VitalFile for Real-Time Workstation Protection provides transparent real-time file-level protection. Any time a “user-created” file is changed; VitalFile makes up to three copies. No administrator is necessary and users can restore files themselves.
VitalFile for Real-Time Workstation Protection provides transparent real-time file-level protection. Any time a “user-created” file is changed; VitalFile makes up to three copies. No administrator is necessary and users can restore files themselves.
Is it free (as in free beer) for personal use? I couldn’t find any info on that on IBM’s sites…
this is interesting. i take it that one can set the number of revisions one wants to keep. kinda like system restore but on a pr file basis
i wonder, are all the files deleted when the original is deleted?
Now this is the kind of feature I’d like to see in future OSes. Now that disks are so huge, it would be nice to have the option to keep multiple versions of files.
The documentation mentioned that the software wont work with Symantec firewall installed – I have ZoneAlarm Pro installed, and in spite of giving it full permissions, and even shutting down the firewall altogether, it just didn’t work. Anyone else had better luck with it?
@Wes Felter
Now this is the kind of feature I’d like to see in future OSes.
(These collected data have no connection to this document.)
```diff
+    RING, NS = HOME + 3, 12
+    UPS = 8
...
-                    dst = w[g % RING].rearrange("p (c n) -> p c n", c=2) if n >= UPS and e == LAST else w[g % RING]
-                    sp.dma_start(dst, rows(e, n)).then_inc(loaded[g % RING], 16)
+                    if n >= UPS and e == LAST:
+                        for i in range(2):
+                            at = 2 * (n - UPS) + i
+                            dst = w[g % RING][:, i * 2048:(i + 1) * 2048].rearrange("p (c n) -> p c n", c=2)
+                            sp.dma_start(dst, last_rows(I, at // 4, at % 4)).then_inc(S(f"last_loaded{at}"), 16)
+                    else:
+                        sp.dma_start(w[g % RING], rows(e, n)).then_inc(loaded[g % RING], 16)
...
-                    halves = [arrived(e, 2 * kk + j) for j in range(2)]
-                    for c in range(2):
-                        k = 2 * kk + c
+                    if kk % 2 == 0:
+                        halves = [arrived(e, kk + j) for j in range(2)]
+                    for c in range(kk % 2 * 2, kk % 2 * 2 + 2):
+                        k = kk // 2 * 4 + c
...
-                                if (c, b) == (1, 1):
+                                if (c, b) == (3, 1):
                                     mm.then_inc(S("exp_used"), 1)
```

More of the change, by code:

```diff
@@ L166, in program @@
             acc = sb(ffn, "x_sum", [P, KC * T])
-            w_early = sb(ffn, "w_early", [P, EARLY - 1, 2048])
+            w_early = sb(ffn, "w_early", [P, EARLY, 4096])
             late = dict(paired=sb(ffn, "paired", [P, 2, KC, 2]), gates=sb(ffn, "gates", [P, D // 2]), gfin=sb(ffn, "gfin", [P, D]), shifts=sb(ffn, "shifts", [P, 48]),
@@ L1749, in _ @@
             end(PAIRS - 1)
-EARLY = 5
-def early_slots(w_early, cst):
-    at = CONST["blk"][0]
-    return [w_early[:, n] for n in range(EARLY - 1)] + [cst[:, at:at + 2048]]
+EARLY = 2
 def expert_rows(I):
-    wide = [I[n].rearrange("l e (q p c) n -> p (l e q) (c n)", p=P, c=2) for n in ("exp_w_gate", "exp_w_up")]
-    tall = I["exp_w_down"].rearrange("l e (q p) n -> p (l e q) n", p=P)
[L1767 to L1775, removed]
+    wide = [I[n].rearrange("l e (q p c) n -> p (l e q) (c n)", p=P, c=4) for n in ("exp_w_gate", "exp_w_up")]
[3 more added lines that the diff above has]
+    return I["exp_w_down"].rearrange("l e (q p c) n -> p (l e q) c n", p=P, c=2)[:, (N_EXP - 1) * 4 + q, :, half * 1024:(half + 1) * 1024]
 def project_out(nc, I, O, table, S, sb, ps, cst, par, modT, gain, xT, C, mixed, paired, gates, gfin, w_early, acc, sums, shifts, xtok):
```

VMS has had this feature since the dawn of time. Create a file ‘foo.txt’ and it is stored on the disk as ‘foo.txt;1’. Edit it and the edited copy is saved as ‘foo.txt;2’ but the original one remains. The ‘purge’ command could be used to delete all the older copies so only the most recent update remained. It was a nice feature.
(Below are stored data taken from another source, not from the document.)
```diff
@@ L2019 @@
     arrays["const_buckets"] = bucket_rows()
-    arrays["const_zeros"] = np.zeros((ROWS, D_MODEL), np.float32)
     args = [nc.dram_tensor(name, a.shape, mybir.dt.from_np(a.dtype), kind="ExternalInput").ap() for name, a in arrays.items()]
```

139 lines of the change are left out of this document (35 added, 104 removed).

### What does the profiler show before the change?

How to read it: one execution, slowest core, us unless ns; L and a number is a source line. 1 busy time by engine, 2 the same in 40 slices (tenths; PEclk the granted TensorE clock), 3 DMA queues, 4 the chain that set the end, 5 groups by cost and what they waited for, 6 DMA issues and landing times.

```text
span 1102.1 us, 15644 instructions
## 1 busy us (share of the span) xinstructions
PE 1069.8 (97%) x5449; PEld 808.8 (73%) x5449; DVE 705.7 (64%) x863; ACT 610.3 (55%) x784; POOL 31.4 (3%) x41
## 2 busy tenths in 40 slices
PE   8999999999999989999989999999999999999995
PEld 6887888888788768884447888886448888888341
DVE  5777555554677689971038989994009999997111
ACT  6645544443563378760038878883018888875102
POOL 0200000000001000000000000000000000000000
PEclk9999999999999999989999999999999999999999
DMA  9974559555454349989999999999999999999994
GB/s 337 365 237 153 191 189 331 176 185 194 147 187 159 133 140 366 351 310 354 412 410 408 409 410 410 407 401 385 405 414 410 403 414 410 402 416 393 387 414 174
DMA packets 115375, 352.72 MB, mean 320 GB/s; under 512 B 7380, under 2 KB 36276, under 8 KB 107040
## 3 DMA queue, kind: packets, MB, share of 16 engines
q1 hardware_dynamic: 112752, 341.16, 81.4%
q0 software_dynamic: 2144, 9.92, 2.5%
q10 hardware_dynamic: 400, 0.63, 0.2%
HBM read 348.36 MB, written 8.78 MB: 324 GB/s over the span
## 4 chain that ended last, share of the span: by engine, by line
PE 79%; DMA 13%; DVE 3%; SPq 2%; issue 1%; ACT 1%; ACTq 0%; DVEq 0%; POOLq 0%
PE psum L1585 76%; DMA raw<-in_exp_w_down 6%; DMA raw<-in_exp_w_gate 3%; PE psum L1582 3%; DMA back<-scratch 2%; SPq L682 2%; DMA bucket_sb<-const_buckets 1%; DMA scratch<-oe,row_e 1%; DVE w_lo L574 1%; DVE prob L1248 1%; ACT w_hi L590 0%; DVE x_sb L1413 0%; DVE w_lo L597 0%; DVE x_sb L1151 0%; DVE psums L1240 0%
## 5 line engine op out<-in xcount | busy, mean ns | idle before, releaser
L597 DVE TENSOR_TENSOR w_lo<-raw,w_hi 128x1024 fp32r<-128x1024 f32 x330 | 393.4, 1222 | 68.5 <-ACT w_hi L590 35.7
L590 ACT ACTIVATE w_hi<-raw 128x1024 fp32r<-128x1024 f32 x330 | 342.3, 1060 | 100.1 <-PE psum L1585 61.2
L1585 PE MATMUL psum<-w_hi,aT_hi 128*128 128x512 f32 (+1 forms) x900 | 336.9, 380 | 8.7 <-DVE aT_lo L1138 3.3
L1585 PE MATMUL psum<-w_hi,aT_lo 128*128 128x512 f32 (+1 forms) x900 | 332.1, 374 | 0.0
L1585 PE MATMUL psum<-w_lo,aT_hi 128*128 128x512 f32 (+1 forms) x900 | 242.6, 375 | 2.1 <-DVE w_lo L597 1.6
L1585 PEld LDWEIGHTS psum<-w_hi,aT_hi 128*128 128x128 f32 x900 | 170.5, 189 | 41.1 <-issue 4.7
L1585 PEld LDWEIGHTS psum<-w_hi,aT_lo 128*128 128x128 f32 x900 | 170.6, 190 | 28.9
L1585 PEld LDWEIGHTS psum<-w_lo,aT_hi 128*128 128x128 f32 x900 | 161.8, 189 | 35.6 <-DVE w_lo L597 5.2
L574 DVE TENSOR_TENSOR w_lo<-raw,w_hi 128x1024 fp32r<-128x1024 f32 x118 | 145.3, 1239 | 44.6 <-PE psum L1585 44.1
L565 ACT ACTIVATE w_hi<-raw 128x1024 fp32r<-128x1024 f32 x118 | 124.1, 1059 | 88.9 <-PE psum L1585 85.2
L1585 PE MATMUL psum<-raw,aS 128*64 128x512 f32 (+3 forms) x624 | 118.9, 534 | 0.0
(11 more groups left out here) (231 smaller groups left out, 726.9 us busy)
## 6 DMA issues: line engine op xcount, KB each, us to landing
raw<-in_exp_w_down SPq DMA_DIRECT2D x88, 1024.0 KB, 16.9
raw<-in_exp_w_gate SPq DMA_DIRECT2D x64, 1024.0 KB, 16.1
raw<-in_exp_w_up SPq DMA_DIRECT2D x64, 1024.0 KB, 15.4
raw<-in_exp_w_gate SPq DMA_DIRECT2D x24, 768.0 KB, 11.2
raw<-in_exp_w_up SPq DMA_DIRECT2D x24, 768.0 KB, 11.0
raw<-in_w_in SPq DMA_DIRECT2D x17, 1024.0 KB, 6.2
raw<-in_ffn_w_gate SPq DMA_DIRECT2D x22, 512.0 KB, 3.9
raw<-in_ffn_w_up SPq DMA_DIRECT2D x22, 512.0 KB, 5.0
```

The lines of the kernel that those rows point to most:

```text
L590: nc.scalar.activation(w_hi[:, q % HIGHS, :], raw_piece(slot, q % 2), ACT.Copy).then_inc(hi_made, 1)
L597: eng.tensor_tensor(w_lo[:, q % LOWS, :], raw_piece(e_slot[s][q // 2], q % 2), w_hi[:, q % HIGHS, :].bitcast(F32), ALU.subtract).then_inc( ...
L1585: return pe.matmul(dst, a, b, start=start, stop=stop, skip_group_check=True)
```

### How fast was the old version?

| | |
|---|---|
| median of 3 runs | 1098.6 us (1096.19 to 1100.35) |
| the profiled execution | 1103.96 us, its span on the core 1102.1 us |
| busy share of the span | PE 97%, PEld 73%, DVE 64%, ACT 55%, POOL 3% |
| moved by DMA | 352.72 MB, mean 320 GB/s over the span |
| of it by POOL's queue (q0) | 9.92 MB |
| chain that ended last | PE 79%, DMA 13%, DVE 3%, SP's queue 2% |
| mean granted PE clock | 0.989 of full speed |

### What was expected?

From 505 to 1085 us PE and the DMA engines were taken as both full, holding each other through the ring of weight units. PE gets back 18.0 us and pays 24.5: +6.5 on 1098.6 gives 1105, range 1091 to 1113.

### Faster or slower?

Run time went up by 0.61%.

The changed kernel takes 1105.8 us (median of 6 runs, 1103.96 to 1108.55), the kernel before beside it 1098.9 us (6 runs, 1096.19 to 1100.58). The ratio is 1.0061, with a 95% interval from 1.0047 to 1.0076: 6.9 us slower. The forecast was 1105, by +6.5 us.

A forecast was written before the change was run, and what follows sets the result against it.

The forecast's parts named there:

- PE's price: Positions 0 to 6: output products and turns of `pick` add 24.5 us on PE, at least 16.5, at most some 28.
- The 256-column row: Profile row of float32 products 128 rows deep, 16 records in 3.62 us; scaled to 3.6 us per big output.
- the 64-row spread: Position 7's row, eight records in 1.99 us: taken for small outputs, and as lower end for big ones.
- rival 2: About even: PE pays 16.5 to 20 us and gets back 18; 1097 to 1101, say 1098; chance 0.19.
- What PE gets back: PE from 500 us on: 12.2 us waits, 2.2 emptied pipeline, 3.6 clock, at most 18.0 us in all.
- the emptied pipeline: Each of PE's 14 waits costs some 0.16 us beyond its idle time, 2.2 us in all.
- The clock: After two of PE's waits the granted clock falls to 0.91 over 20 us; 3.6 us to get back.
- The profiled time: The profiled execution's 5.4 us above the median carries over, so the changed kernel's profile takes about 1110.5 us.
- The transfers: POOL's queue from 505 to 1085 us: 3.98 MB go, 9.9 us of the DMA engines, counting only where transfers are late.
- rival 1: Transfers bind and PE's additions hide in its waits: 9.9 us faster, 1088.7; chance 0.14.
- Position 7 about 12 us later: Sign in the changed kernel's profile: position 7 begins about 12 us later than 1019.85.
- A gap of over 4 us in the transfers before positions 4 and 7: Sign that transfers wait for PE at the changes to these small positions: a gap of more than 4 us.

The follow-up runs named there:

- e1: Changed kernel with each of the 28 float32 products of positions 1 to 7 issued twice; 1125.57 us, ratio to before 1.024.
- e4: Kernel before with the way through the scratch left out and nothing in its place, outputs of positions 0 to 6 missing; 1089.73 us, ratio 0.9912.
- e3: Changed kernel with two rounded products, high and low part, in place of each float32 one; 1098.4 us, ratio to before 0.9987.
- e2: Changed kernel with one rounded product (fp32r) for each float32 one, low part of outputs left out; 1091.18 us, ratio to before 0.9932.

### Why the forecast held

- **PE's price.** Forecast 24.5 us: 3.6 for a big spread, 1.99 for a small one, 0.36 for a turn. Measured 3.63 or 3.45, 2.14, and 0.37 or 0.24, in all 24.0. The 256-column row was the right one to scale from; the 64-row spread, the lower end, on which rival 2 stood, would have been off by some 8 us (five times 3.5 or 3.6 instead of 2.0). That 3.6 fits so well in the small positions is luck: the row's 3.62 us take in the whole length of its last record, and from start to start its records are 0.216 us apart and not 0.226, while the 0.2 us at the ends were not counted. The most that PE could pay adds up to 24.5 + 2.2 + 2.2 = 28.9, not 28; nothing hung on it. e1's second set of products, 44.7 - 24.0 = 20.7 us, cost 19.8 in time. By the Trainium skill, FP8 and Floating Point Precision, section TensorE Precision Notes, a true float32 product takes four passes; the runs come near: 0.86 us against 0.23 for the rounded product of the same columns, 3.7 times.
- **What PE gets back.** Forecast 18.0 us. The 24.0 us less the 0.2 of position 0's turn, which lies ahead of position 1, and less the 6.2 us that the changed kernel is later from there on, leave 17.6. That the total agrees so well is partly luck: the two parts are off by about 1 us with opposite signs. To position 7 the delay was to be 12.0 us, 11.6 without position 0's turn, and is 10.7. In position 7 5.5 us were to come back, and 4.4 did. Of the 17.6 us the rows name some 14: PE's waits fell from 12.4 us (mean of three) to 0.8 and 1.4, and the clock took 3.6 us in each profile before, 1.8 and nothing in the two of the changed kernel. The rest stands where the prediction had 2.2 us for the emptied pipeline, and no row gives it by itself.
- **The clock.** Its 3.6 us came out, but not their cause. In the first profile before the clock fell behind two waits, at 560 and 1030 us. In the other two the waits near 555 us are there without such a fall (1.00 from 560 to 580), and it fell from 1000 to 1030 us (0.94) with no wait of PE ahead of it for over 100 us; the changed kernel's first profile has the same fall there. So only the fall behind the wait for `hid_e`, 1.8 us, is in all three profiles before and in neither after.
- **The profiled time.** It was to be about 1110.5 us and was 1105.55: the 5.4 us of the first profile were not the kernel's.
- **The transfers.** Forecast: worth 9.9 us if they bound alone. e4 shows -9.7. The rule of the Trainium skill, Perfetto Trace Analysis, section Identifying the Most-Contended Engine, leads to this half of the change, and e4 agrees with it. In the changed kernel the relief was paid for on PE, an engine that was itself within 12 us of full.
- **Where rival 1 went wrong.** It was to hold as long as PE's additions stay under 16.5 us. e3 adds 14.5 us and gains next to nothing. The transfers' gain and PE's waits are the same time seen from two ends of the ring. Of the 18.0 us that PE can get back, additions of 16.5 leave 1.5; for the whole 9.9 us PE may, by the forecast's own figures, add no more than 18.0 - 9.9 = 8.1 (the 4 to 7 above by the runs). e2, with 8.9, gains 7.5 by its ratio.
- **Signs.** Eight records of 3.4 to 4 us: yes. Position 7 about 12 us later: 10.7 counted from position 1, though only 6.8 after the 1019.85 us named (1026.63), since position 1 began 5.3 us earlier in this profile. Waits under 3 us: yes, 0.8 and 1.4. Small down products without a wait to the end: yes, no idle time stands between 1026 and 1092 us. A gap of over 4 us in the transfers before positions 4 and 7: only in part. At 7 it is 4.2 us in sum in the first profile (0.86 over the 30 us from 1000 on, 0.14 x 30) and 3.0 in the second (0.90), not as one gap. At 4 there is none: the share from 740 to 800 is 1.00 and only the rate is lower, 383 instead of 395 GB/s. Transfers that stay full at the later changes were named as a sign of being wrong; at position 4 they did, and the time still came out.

Eugenia, where are you ? Are you slipping at the switch ? Aren’t you supposed to delete offensive comments like those made by Darius ? Just kidding 🙂
This “protection” will only waste resources. They bring to us one more backup program, and say – It can protect you!
What kind of protection can be achieved on file level, while lots of ntoskrnl functions are still available to hacker? How will this protection work under stress conditions? Realtime protection should protect my processes!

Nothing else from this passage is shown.